In my opinion, the main advantage over existing results such as [Recht et al, Hogwild: A Lock-Free Approach to Parallelizing Stochastic Gradient Descent] and [Duchi et al, Estimation, Optimization, and Parallelism when Data is Sparse] is the type of performance bound. While the bounds in the cited papers are mainly concerned with sparsity of the data, the bound in Theorem 1 is a generic regret bound of the order O(\sqrt{T}) for the convex case and O(\log T) for the strongly convex case. This is clearly related to delayed feedback results in prediction with expert advice. The asymptotic behaviour of the regret bound for HedgeHog! is also O(\sqrt{T}). There is also an advantage in the required conditions. The paper considers the case of convex (rather than strictly convex) target function in combination with a generic convex (rather than box-shaped) domain. All these conditions are well-known in the theory of gradient decent algorithms (and discussed at length in [Bottou et al, Optimization Methods for Large-Scale Machine Learning]), but not in the theory of asynchronous algorithms. The result of [Recht et al, Hogwild: A Lock-Free Approach to Parallelizing Stochastic Gradient Descent] on asynchronous algorithms is limited to strictly convex functions and the result of [Duchi et al, Estimation, Optimization, and Parallelism when Data is Sparse] to box-shaped domains.

Reviewer 3

Post feedback: 1. thanks, this clarifies the speed up confusion. So, you want the factor p^*\tau^* to be not too large, both by ensuring high sparsity and by having a small enough number of parallel processors that \tau^* does not blow up. 2. Got it, but this does limit the usability of the algorithm to a narrower class of problems that adhere to p^*<1. I don't recall too many practical examples of this in standard machine / deep learning. 3. I think you may be missing a \mu in your expression, it should be f+\phi - \frac {\mu} 2 ||x||^2 ? I see what you are saying here though.
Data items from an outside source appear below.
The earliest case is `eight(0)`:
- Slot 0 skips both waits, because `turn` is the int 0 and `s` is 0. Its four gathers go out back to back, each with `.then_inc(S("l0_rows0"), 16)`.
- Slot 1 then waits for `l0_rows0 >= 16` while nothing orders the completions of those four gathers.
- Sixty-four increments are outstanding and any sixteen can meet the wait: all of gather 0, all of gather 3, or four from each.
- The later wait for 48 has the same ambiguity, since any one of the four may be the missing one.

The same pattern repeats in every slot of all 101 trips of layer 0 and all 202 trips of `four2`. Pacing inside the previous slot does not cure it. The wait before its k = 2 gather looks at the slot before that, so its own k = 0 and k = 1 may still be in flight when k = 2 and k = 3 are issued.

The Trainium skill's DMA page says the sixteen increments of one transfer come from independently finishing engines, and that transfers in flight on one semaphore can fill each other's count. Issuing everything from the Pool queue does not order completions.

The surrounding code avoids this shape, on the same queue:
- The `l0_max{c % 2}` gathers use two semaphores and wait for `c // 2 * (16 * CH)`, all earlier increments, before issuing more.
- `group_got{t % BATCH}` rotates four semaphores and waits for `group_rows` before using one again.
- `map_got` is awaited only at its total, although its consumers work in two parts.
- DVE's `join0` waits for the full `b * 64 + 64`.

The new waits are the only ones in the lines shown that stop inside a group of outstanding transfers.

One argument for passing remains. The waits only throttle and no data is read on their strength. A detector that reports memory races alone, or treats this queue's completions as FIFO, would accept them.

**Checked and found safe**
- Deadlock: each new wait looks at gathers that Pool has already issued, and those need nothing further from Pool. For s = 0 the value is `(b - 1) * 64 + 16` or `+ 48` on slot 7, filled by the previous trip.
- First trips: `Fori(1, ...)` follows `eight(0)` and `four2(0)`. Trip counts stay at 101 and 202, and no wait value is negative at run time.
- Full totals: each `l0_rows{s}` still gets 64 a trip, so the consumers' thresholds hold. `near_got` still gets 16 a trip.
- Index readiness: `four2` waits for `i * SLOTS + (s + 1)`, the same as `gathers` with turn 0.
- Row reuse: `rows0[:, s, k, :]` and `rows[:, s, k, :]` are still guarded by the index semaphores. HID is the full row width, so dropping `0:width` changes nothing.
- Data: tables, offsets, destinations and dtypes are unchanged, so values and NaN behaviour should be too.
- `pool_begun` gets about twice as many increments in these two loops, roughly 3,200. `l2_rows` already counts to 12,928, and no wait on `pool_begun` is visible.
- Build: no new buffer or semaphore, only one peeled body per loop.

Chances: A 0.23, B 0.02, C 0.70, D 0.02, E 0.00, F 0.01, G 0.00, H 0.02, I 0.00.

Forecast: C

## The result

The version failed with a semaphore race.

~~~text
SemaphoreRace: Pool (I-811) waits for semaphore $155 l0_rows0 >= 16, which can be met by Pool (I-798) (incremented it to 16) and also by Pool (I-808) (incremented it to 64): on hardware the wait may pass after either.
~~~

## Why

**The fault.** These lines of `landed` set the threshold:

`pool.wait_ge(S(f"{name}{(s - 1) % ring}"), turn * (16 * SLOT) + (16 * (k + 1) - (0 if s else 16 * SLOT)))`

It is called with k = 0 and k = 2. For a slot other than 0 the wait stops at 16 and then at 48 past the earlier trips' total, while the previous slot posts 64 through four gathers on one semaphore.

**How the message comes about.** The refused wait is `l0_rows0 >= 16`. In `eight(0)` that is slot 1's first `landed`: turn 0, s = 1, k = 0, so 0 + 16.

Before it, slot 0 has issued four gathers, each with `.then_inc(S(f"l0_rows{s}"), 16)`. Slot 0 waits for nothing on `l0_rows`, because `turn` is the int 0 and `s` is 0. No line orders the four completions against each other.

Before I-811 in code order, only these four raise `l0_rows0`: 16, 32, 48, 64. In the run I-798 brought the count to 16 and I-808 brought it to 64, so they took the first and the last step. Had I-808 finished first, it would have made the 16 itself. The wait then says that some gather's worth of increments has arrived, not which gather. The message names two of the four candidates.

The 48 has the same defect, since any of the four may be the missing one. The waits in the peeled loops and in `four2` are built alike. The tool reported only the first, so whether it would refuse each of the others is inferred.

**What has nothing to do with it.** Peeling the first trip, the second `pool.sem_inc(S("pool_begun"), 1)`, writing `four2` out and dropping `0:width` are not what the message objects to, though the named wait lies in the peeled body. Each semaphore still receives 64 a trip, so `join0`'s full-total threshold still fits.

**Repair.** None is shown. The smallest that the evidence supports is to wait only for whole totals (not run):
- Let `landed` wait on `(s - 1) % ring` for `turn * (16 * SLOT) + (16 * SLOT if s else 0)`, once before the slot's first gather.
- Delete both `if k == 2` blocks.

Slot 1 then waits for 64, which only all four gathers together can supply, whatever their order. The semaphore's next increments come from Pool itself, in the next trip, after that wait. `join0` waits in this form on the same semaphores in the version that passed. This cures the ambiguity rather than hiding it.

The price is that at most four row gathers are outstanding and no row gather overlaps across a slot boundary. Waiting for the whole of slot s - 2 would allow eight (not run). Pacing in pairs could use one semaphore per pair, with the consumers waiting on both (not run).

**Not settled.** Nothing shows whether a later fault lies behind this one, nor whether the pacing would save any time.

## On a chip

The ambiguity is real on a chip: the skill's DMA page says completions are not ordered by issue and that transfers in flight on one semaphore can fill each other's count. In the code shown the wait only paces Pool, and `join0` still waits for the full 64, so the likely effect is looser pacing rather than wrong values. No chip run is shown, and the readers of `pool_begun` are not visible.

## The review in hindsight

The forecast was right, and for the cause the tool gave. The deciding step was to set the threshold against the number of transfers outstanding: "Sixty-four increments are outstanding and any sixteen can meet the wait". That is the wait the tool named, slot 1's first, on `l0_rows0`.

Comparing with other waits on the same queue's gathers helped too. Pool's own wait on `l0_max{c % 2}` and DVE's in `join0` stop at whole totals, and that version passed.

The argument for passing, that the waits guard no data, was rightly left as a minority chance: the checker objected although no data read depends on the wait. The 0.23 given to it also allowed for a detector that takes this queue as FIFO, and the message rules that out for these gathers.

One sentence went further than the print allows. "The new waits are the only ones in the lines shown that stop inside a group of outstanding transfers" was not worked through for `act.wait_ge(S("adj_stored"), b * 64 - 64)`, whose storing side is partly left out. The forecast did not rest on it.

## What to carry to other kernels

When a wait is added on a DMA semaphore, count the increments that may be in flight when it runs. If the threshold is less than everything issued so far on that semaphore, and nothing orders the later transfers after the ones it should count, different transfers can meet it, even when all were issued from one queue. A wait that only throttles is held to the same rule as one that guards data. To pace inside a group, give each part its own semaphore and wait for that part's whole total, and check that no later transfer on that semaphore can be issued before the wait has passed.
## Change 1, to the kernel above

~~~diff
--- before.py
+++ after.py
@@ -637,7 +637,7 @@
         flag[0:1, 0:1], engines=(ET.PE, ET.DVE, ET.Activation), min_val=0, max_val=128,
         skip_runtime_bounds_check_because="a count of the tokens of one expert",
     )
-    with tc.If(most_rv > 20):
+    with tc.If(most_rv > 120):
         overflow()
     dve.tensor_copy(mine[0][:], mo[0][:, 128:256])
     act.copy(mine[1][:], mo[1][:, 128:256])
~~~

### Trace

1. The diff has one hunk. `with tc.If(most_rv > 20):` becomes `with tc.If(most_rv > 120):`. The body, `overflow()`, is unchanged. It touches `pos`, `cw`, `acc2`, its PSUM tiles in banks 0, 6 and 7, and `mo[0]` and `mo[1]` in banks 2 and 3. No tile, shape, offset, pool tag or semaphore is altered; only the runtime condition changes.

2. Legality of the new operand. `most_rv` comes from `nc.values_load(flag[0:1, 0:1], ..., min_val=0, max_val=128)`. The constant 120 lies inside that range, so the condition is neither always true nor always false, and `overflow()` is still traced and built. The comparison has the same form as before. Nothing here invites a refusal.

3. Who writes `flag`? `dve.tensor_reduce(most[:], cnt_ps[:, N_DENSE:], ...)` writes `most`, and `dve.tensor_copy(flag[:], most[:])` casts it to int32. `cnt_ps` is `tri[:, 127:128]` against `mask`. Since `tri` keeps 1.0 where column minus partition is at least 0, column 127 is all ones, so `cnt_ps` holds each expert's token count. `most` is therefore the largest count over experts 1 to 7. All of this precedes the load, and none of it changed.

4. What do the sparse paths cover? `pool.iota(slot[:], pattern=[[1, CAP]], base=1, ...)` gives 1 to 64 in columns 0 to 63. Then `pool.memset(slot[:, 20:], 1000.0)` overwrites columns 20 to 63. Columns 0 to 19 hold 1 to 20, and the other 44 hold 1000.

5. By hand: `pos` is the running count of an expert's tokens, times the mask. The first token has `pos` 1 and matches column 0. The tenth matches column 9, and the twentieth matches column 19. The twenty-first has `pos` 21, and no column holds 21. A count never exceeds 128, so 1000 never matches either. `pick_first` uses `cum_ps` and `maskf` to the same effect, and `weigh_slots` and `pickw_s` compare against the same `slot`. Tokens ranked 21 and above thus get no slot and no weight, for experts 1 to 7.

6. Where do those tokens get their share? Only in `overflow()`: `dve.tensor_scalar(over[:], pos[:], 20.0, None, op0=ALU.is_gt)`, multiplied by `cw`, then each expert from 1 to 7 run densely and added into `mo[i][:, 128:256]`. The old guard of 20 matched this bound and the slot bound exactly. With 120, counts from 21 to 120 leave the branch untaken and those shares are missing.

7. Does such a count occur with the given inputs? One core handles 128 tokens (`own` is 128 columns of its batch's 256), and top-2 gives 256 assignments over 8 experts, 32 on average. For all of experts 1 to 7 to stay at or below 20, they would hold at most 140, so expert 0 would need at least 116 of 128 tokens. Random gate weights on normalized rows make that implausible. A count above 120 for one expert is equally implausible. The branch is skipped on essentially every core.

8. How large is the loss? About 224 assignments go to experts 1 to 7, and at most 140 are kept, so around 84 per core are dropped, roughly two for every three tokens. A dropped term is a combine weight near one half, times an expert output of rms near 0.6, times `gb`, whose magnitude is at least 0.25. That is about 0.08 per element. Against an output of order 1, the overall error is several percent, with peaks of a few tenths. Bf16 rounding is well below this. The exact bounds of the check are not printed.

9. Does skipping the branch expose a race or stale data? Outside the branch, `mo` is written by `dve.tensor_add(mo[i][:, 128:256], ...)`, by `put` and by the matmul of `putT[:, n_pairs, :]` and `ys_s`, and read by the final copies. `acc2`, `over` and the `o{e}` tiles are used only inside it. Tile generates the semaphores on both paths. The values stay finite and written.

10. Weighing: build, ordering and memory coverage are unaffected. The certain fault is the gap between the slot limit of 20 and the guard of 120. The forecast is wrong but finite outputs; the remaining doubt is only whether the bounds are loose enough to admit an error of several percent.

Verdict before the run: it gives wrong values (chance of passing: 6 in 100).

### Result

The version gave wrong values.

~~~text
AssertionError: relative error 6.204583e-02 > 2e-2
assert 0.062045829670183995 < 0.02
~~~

Thanks for the clarification; I'm happy to raise my evaluation to 7. --------------- Originality: The authors claim a broad-framework style contribution that subsumes a lot of open or previously solved analysis cases. Clarity: The paper, while written fluently, is addressed to an audience that is well-versed with the precursor work. Key terms such as "linear speedup" seems hard to grasp for me, not being from the asynchronous optimization area (see below in "improvements"). Quality& Significance: The results sound significant in the breadth of cases covered in the analysis framework proposed by the authors. A main claim here is that the analysis allows for optimization over arbitrary convex constraint sets, while previous async optim algos required unconstrained or box-constraints only. This improvement is achieved by pushing the constraints into the prox-operator (pg 4) which is assumed to be easily solvable.